Learn · Chapter 8 of 12

Your first capability

You have been using one since chapter 1. This chapter is where capabilities stop being a magic word in main and become a tool you reason about explicitly.

The thing you have already been doing

Every program in this tutorial has looked like this:

fun main(stdio: Stdio)
    stdio.println("...")

The stdio parameter is a capability. The runtime hands a fresh Stdio value to main when the program starts, and that single value is the only way anything downstream of main can write to standard output.

To see why this is unusual, look at the same idea in Python:

# Python
def main():
    print("Hello")

The Python main takes no parameters and yet has access to print. The standard output stream is ambient authority: it is in the surrounding environment, available to any code anywhere in the process, without anything in the function's signature indicating that fact. The same is true of open, os.environ, urllib.request.urlopen, and every other I/O primitive.

Capa removes ambient authority. The standard output stream becomes a value: a Stdio instance, no different at the language level from an Int or a String. The runtime gives one to main; code that does not receive one cannot use it.

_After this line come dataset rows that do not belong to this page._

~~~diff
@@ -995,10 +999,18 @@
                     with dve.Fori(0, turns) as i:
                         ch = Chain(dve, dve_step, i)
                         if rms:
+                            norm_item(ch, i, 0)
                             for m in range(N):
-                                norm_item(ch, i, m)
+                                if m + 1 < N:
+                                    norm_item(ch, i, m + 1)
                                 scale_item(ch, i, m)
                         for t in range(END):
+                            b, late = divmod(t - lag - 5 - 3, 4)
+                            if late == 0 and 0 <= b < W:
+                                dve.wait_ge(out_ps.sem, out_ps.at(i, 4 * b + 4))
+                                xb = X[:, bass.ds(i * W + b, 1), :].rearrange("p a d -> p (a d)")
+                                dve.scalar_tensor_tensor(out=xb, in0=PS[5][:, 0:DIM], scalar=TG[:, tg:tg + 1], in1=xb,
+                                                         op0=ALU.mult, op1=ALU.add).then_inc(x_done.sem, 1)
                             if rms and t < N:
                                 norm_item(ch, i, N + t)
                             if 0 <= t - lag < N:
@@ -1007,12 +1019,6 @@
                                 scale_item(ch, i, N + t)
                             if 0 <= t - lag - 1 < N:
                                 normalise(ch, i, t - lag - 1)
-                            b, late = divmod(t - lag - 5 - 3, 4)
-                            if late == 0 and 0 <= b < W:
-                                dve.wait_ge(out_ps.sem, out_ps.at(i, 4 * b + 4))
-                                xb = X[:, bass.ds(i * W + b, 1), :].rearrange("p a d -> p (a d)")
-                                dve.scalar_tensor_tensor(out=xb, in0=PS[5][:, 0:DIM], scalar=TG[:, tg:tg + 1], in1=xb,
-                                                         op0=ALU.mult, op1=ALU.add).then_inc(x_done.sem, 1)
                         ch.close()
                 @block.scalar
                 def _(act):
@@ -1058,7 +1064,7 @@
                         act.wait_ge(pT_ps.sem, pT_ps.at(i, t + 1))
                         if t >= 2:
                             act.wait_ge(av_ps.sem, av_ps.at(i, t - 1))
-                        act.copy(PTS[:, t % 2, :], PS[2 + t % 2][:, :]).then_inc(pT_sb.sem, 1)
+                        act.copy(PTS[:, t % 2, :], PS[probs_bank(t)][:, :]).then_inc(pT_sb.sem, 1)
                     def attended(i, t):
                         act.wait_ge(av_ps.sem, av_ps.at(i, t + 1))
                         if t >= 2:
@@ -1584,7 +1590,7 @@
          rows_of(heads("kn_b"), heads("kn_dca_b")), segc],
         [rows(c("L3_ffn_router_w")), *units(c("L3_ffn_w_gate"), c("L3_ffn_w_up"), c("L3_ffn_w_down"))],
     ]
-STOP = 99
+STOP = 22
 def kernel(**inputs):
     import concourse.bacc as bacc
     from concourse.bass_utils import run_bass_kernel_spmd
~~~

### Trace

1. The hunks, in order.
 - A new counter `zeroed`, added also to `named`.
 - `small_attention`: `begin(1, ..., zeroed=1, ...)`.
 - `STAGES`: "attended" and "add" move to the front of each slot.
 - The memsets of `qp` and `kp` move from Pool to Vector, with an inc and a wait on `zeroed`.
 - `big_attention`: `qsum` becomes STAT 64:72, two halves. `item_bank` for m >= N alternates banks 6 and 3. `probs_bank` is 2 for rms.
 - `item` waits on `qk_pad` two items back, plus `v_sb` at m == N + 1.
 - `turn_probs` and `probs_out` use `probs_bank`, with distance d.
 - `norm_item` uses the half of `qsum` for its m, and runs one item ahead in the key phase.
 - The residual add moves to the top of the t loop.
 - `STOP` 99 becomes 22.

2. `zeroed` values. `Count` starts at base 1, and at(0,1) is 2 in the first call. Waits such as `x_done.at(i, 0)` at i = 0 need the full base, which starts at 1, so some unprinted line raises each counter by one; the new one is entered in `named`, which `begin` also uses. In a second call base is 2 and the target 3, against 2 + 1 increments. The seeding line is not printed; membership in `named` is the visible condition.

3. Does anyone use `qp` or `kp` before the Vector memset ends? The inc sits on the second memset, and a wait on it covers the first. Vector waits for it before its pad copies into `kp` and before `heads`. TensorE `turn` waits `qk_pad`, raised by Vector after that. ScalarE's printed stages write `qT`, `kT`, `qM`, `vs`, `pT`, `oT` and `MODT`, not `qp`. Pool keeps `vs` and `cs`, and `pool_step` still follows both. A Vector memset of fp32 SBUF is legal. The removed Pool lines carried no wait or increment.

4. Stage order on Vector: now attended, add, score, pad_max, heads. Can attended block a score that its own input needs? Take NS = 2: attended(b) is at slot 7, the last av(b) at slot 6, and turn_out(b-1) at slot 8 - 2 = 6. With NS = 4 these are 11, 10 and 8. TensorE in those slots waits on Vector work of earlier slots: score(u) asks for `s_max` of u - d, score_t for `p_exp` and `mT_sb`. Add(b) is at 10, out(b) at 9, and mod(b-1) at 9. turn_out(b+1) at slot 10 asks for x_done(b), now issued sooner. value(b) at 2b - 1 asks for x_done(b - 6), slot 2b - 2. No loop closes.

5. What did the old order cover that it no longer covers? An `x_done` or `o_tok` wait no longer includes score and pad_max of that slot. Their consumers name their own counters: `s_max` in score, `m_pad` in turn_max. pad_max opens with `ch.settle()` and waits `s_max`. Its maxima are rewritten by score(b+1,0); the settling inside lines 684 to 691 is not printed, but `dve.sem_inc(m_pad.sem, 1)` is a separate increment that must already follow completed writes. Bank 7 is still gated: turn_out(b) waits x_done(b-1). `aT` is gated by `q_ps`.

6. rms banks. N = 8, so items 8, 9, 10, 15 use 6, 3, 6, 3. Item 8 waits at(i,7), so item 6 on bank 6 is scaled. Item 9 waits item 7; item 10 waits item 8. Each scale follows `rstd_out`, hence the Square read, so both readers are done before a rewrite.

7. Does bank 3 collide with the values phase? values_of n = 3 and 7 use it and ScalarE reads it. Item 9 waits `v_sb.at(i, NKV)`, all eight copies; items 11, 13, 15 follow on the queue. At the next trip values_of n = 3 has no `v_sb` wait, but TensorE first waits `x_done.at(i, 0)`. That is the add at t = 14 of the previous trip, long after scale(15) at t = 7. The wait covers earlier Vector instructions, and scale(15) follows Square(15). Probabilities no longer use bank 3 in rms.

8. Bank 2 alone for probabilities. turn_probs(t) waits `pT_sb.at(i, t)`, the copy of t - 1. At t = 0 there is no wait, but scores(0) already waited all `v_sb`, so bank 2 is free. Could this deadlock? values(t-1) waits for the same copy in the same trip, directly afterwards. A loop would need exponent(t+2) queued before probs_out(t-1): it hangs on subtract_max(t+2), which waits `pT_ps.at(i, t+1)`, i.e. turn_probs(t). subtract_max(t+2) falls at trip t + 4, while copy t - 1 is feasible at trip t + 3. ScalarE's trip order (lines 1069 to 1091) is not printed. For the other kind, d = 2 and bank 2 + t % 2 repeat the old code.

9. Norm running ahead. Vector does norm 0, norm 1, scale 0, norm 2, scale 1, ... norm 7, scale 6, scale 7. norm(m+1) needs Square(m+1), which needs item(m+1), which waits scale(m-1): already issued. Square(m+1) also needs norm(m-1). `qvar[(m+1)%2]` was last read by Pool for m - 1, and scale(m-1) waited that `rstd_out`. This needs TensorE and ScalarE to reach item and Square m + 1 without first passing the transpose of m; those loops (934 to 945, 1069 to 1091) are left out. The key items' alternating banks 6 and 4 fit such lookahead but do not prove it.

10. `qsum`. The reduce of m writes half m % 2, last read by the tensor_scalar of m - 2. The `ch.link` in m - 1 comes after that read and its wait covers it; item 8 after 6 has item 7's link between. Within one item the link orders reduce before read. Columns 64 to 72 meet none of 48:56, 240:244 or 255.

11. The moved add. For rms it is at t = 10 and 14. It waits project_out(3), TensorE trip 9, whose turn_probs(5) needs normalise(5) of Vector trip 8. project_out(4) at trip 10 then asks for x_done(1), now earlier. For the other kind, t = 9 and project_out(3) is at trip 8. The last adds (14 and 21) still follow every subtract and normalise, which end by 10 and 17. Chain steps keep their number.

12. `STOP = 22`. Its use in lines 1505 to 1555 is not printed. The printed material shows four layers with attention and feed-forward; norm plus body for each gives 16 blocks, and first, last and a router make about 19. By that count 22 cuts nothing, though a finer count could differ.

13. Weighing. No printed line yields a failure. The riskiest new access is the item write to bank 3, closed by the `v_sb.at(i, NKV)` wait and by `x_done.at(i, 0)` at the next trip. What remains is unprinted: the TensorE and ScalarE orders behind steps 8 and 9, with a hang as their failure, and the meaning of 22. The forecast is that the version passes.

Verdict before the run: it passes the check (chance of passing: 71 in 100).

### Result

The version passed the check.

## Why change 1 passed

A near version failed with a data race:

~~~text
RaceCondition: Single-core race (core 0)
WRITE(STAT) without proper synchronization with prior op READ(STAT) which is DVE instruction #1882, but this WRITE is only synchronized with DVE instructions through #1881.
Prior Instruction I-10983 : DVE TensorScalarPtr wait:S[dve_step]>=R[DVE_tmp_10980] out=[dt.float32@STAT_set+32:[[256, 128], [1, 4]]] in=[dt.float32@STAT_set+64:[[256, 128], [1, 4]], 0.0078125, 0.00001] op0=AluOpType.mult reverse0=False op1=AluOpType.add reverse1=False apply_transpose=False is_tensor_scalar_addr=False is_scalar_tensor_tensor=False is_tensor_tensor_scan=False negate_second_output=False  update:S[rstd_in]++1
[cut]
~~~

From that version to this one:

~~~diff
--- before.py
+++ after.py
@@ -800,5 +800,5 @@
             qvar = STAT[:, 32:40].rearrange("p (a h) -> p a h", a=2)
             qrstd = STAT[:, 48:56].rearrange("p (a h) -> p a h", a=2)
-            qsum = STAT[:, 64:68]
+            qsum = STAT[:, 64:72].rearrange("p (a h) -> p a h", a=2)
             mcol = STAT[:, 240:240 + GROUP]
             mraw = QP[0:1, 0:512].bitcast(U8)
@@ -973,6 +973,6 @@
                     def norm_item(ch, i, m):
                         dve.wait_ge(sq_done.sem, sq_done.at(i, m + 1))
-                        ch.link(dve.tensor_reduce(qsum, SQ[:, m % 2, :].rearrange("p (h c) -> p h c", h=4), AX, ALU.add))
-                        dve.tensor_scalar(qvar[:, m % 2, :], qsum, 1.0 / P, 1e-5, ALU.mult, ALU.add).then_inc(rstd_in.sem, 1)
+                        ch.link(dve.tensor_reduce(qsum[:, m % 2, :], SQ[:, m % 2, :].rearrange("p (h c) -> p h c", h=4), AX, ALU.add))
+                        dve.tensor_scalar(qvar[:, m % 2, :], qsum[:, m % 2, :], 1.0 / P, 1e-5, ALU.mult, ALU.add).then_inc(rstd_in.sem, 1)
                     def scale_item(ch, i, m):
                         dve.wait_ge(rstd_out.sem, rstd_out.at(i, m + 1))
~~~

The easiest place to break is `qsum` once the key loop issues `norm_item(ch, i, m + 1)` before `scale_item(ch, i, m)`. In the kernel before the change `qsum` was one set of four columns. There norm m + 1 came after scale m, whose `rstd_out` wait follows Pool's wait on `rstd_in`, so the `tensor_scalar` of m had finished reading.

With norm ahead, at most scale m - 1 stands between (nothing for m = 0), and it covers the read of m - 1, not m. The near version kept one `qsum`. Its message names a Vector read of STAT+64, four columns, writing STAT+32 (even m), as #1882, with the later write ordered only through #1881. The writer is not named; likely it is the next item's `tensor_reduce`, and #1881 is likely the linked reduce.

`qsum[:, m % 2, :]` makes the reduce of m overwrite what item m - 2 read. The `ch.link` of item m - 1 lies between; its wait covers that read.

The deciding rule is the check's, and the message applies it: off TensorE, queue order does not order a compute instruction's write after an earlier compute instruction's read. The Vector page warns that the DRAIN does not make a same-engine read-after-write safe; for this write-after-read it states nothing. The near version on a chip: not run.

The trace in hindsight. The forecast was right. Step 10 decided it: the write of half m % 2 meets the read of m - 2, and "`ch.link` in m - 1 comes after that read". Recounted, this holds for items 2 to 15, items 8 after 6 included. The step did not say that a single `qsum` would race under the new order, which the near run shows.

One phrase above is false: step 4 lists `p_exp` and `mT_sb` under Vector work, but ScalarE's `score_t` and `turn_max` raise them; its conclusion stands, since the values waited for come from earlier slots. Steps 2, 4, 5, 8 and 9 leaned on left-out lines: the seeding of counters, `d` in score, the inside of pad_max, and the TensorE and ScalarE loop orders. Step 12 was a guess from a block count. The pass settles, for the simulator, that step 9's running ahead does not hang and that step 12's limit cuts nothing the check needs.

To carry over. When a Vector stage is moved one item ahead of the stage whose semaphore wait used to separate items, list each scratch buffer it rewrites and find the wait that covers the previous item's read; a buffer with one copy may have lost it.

The full set of built-in capabilities

Seven capability types are baked into the language:

Any function that needs one of these declares it as a parameter:

fun read_config(fs: Fs) -> Result<String, IoError>
    return fs.read_to_string("config.txt")

fun fetch_users(net: Net) -> Result<String, IoError>
    return net.get("https://api.example.com/users")

A function that takes no capabilities cannot do I/O. Not "is asked not to"; cannot: the names of the capability values are not in scope, and there is no way to obtain one out of thin air. The compiler enforces this structurally.

How a capability gets to where it is needed

The runtime gives the full set of capabilities to main. From main down, capabilities flow as parameters:

fun greet(stdio: Stdio, name: String)
    stdio.println("Hello, ${name}")

fun greet_all(stdio: Stdio, names: List<String>)
    for name in names
        greet(stdio, name)

fun main(stdio: Stdio)
    greet_all(stdio, ["Ana", "Bruno", "Carla"])

Both intermediate functions declare Stdio because they ultimately call println or call a function that does. Reading the signatures of a Capa program tells you the exact authority surface: a function whose signature contains no capabilities is provably pure.

When main needs more than one capability, list them as additional parameters:

fun main(stdio: Stdio, fs: Fs)
    match fs.read_to_string("hello.txt")
        Ok(text) ->
            stdio.println(text)
        Err(e) ->
            stdio.eprintln("error: ${e}")

The runtime instantiates each parameter from its type: Stdio becomes a fresh Stdio, Fs a fresh Fs, and so on.

The discipline, in three rules

Capabilities are not normal values. The analyzer enforces three rules that distinguish them. None of them are arbitrary; each one closes a specific hole that ambient authority leaves open.

  1. No aliasing. A capability cannot be bound to a let. let copy = stdio is a compile error. If you could alias a cap, code could squirrel it away in a global and bypass the signature-as-contract.

  2. No returning, no storing. A built-in capability cannot be returned from a function, stored as a struct field, or captured by a lambda. Authority flows downward through parameters; it cannot flow upward or sideways. (User-defined capabilities, chapter 10, relax this for the wrapper pattern; built-ins do not.)

  3. Must be used. A function that declares a capability parameter and never invokes a method on it is a compile error. The signature is a contract; declaring a cap you do not use is a misleading contract.

Together, the three rules guarantee that the set of capabilities in a function's signature is an upper bound on what the function can actually do. The manifest you saw in chapter 1 (and that the compiler emits at any time with capa --manifest) is just this fact written out.

The two error modes

First: trying to use a capability you did not declare.

fun main(stdio: Stdio)
    let contents = fs.read_to_string("hello.txt")
error: undefined name 'fs'
   2 |     let contents = fs.read_to_string("hello.txt")
                          ^

The name fs is not in scope. Add it to main's parameters: fun main(stdio: Stdio, fs: Fs).

Second: trying to alias a capability.

fun main(stdio: Stdio)
    let dup = stdio
    dup.println("hi")
error: 'stdio' is a capability and cannot be bound to a 'let'
       (capabilities flow through function parameters only)
   2 |     let dup = stdio
                     ^

If you want a copy with narrower authority, use restrict_to (chapter 9). If you want to pass the capability into a helper function, do so directly: helper(stdio) instead of binding-then-passing.

Try this. Write a program that reads hello.txt and prints its length. main takes stdio: Stdio and fs: Fs; the body uses ? on the fs.read_to_string call to propagate failure, then prints the string's length.

Where you are now

You understand what a capability is and how authority flows through a Capa program. The next chapter is about narrowing that authority before passing it on: a function that ultimately calls one specific URL does not need full Net authority. restrict_to is the tool.